The Movember Global Action Plan 1 (GAP1): Unique Prostate Cancer Tissue Microarray Resource




Ouellet Veronique, Erickson Andrew on behalf of GAP1 UTMAs Contributing Investigators, Wiley Kathy, Morrissey Colm, Berge Viktor, Moreno Carlos S., Tasken Kristin Austlid, Trudel Dominique, True Lawrence D., Lewis Michael S., Svindland Aud, Ertunc Onur, Vidal Igor Damasceno, Osunkoya Adeboye O., Jones Tracy, Bova G. Steven, Lamminen Tarja, Achtman Ariel H., Buzza Mark, Kouspou Michelle M., Bigler Steven A., Zhou Xinchun, Freedland Stephen J., Mes-Masson Anne-Marie, Garraway Isla P., Trock Bruce J., Taimen Pekka, Saad Fred, Mirtti Tuomas, Knudsen Beatrice S., De Marzo Angelo M.

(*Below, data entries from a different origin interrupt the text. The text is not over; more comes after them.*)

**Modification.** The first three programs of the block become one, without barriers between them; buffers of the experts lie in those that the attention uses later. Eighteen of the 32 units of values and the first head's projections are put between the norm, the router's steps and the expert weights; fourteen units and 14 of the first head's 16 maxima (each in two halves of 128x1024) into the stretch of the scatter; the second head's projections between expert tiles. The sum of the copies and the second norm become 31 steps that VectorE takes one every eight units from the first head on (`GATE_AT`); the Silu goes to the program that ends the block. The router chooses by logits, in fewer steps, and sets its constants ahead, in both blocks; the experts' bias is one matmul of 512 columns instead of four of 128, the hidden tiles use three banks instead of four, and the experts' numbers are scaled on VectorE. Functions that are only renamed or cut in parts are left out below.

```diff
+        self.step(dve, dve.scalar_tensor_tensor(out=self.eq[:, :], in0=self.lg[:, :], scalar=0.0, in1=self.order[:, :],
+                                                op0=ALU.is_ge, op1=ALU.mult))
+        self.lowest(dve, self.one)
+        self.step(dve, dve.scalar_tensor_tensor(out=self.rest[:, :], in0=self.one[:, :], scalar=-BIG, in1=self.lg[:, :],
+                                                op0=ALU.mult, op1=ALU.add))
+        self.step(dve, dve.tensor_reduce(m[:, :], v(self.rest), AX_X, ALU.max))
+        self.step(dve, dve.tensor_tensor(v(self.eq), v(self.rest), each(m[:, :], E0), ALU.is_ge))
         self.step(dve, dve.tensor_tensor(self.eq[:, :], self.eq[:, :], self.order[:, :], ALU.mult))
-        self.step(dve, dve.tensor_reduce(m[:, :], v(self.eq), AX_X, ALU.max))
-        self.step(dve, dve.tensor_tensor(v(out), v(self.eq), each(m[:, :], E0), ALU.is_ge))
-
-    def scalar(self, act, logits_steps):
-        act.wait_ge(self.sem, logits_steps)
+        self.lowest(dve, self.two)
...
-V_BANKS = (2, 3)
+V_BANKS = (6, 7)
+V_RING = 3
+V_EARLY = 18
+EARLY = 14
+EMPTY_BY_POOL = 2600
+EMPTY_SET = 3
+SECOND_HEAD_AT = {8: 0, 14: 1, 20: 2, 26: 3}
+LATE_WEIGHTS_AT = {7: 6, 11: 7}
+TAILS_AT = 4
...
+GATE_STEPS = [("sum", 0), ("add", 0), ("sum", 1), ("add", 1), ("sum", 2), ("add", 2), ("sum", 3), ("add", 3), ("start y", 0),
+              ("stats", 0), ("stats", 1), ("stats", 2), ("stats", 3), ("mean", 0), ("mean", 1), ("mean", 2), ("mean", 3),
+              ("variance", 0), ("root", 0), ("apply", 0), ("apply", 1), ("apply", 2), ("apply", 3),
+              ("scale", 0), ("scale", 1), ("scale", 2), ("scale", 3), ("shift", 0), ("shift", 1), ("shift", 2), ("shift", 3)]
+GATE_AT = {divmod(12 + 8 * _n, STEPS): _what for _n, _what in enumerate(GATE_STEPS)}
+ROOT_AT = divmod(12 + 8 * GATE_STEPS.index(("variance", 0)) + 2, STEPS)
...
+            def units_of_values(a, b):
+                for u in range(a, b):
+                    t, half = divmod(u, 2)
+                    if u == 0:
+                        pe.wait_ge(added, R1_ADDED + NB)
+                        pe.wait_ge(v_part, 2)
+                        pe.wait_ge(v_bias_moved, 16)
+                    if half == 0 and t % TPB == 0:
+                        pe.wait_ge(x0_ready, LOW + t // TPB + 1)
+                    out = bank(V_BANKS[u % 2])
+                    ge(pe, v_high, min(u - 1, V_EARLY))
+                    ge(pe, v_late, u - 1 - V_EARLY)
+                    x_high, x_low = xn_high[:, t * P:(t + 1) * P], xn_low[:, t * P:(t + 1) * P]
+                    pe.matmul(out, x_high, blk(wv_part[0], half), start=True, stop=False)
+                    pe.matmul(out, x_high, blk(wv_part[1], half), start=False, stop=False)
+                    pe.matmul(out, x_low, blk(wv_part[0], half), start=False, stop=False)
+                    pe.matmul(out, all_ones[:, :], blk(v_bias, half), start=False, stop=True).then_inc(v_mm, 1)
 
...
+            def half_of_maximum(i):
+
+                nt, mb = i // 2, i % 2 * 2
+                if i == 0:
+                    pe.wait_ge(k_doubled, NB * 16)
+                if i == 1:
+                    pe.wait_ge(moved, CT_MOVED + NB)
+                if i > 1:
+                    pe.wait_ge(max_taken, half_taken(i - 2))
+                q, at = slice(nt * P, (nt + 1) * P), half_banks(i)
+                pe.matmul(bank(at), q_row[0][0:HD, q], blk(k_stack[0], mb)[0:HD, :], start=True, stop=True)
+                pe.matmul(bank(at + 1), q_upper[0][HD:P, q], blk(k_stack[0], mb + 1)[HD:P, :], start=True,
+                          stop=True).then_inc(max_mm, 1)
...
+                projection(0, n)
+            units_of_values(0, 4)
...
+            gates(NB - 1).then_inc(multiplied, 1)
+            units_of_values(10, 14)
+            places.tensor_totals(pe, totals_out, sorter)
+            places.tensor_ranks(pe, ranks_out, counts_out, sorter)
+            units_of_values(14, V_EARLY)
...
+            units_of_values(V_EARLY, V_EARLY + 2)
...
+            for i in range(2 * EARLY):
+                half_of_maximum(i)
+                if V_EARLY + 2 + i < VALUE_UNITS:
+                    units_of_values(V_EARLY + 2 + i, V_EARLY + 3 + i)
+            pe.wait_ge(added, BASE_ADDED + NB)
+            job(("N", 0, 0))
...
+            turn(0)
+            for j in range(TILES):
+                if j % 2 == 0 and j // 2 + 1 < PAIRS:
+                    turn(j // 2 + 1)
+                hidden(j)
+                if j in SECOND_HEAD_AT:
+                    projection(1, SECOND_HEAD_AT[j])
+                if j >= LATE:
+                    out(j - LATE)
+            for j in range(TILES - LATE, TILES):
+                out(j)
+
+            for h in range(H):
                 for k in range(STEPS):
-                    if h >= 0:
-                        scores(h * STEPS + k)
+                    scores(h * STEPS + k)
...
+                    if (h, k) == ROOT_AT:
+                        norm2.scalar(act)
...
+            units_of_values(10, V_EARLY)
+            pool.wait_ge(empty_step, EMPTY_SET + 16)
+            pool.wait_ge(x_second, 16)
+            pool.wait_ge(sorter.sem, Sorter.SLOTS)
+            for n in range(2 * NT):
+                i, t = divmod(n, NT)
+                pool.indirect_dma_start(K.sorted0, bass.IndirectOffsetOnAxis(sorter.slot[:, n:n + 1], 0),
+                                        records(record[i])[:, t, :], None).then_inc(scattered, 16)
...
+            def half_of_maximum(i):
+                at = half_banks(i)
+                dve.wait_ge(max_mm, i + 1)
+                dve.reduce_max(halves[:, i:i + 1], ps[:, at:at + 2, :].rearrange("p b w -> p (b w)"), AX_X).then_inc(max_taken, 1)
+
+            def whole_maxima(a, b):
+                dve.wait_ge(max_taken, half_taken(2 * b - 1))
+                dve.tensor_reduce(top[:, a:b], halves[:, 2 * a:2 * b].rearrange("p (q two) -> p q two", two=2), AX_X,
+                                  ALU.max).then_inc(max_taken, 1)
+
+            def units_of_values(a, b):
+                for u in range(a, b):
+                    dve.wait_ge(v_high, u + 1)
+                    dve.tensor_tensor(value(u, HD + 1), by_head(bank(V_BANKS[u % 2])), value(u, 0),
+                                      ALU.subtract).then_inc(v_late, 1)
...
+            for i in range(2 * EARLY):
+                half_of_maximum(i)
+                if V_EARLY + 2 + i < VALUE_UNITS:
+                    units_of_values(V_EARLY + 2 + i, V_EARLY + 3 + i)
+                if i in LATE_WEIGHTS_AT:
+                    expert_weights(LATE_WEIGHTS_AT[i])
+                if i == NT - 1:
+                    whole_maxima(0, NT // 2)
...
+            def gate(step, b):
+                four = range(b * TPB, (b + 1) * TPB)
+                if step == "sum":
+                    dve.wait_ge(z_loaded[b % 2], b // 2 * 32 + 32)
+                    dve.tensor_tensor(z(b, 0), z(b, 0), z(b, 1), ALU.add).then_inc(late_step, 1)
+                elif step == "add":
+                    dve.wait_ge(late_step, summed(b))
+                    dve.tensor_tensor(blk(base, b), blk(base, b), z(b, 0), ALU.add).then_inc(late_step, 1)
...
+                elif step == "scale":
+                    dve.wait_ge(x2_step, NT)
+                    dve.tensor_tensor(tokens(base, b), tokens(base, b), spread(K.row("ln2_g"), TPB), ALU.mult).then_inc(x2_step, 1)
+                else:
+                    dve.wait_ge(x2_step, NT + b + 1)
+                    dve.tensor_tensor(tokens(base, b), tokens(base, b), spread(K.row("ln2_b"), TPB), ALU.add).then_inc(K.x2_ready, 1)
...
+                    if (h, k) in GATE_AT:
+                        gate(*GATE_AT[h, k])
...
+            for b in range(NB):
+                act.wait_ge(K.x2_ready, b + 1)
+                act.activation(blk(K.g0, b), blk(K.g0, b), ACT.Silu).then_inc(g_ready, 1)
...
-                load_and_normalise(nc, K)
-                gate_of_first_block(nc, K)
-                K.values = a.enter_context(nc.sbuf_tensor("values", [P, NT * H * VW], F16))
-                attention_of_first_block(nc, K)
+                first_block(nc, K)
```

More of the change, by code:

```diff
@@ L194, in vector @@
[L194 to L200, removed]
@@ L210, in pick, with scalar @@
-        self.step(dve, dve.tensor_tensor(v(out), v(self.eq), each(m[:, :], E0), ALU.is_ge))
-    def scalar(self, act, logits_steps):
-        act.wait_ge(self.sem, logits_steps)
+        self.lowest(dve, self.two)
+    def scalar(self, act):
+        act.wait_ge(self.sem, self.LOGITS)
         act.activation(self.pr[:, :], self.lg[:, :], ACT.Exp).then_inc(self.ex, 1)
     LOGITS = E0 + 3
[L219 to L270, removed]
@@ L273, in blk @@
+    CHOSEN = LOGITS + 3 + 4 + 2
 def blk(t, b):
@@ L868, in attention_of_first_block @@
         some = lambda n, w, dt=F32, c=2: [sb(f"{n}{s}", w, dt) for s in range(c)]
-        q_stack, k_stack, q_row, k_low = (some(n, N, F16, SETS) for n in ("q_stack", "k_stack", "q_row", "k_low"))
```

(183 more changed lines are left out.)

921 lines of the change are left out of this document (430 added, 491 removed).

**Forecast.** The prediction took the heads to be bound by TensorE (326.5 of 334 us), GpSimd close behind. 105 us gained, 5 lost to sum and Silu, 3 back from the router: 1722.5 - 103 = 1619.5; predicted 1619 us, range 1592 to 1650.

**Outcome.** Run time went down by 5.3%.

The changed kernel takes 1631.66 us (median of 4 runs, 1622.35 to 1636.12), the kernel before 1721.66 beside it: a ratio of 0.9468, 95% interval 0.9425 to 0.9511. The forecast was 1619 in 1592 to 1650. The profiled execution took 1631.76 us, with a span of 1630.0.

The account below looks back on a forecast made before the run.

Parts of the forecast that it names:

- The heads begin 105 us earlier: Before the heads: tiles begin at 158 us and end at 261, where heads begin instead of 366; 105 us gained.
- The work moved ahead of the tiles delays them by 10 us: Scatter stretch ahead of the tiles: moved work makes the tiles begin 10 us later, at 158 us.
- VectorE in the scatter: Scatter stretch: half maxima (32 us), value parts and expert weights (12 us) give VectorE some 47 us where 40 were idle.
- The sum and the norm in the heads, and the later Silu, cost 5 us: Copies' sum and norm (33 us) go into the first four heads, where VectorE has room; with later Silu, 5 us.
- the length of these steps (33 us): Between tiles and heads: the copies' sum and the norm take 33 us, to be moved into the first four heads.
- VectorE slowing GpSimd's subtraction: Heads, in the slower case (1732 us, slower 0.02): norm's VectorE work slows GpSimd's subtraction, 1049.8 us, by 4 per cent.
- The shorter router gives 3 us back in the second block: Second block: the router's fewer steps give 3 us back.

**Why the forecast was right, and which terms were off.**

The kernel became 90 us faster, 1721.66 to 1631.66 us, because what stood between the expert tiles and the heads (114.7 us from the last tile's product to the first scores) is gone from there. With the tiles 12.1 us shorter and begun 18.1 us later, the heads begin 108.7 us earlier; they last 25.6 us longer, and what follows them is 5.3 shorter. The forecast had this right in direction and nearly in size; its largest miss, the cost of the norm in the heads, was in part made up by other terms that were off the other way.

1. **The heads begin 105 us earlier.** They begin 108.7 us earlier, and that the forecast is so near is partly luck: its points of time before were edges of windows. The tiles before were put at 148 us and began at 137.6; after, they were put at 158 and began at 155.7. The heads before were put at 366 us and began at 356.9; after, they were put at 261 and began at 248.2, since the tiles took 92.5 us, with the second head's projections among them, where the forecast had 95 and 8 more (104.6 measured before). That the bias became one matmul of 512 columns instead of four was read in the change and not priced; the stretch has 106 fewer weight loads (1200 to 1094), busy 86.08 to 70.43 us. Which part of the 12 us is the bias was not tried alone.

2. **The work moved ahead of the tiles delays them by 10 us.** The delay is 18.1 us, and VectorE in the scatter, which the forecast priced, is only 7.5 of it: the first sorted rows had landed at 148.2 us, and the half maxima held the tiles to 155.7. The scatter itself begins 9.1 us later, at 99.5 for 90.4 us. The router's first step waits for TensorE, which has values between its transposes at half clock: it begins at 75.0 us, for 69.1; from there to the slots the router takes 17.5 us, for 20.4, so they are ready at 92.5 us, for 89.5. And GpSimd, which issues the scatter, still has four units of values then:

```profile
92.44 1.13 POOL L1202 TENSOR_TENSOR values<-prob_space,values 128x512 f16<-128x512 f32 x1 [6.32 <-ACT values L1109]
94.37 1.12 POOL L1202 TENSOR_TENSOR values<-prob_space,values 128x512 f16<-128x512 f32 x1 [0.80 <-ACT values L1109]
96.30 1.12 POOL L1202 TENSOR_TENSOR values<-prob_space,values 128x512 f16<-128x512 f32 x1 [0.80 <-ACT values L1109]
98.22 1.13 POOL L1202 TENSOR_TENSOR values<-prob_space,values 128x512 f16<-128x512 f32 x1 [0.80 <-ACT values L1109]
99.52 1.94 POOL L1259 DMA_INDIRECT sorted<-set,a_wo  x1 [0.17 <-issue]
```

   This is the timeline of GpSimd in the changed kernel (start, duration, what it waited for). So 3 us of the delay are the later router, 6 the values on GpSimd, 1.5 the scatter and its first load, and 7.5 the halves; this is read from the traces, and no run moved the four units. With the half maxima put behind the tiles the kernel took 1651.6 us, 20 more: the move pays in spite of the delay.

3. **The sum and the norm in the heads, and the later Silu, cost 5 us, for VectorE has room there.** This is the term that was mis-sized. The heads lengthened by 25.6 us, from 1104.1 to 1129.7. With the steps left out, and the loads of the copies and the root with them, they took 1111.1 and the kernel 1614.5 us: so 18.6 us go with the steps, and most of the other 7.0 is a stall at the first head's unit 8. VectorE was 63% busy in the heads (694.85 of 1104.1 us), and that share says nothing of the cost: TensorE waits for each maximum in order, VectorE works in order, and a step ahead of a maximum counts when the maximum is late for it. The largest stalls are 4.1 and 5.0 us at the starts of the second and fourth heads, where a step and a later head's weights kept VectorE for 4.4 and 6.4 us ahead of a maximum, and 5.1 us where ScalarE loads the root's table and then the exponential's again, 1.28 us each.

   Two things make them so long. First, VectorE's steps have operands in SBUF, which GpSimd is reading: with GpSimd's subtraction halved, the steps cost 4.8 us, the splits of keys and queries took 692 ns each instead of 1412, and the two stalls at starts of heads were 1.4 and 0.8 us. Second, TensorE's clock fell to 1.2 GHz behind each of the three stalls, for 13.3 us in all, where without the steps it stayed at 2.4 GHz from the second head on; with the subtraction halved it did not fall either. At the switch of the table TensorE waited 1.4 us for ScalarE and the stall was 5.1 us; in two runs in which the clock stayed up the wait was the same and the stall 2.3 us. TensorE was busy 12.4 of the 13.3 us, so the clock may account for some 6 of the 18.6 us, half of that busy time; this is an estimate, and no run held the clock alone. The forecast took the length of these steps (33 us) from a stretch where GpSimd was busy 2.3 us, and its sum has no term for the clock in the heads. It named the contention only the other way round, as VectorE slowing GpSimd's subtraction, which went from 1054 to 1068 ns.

PublisherAmerican Association for Cancer Research Inc.

2022

Cancer Epidemiology, Biomarkers and Prevention

Cancer Epidemiology Biomarkers and Prevention

31

4

715

727

1538-7755

DOIhttps://doi.org/10.1158/1055-9965.EPI-21-0600

https://doi.org/10.1158/1055-9965.EPI-21-0600

https://research.utu.fi/converis/portal/detail/Publication/175234626



Background

The need to better understand the molecular underpinnings of the heterogeneous outcomes of patients with prostate cancer is a pressing global problem and a key research priority for Movember. To address this, the Movember Global Action Plan 1 Unique tissue microarray (GAP1-UTMA) project constructed a set of unique and richly annotated tissue microarrays (TMA) from prostate cancer samples obtained from multiple institutions across several global locations.

Methods

Three separate TMA sets were built that differ by purpose and disease state.

Results

The intended use of TMA1 (Primary Matched LN) is to validate biomarkers that help determine which clinically localized prostate cancers with associated lymph node metastasis have a high risk of progression to lethal castration-resistant metastatic disease, and to compare molecular properties of high-risk index lesions within the prostate to regional lymph node metastases resected at the time of prostatectomy. TMA2 (Pre vs. Post ADT) was designed to address questions regarding risk of castration-resistant prostate cancer (CRPC) and response to suppression of the androgen receptor/androgen axis, and characterization of the castration-resistant phenotype. TMA3 (CRPC Met Heterogeneity)'s intended use is to assess the heterogeneity of molecular markers across different anatomic sites in lethal prostate cancer metastases.

Conclusions

The GAP1-UTMA project has succeeded in combining a large set of tissue specimens from 501 patients with prostate cancer with rich clinical annotation.

Impact

This resource is now available to the prostate cancer community as a tool for biomarker validation to address important unanswered clinical questions around disease progression and response to treatment.